Laura (1944) opening banner

Off the top, a three-part disclaimer:  

  1. You should watch Laura.  It’s only the seventeenth (out of sixty-eight) films I’ve given the designation of Timeless.
  2. If you think you might ever watch it, don’t read this review.  It’s impossible to write about Laura without spoiling it, and it’s got a killer twist.  Go watch it, and come back when you’re finished.  I’ll wait.
  3. If you’ve already seen it or you know you’ll never watch it, proceed.

Don’t say I didn’t warn you.


I don’t consider myself a film critic.  To be a good film critic, you need a dispassionate air.  You examine a film objectively, and situate it in its time and place in the history of film.

I do some of this, of course.  But I don’t write objectively.  I let my personal opinion color everything.  I play favorites and gloss over the faults of my idols.  
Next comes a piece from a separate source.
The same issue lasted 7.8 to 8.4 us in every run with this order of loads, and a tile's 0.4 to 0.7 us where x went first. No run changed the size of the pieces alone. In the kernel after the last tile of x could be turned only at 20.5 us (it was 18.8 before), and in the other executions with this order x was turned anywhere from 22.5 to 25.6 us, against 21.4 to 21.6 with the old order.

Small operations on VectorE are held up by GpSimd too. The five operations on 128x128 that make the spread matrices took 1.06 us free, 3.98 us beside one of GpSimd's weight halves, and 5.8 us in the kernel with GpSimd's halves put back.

The films I truly despise?  The ones that bore me to tears?  I don’t write about them at all.

I’m a fan, first, last, and always, and not much different from the kid I was at ten years old watching these black and white films with my mom on Turner Classic Movies.

Three films in particular hooked me and launched a lifelong love affair with classic cinema.  Watching them as an adult, I wonder exactly what fascinated me, why I wanted to watch Bette Davis in black and white more than Saturday morning cartoons. Three quarters of the story went over my head, I’d never heard of a director, and I didn’t know anything about the lives of the stars.  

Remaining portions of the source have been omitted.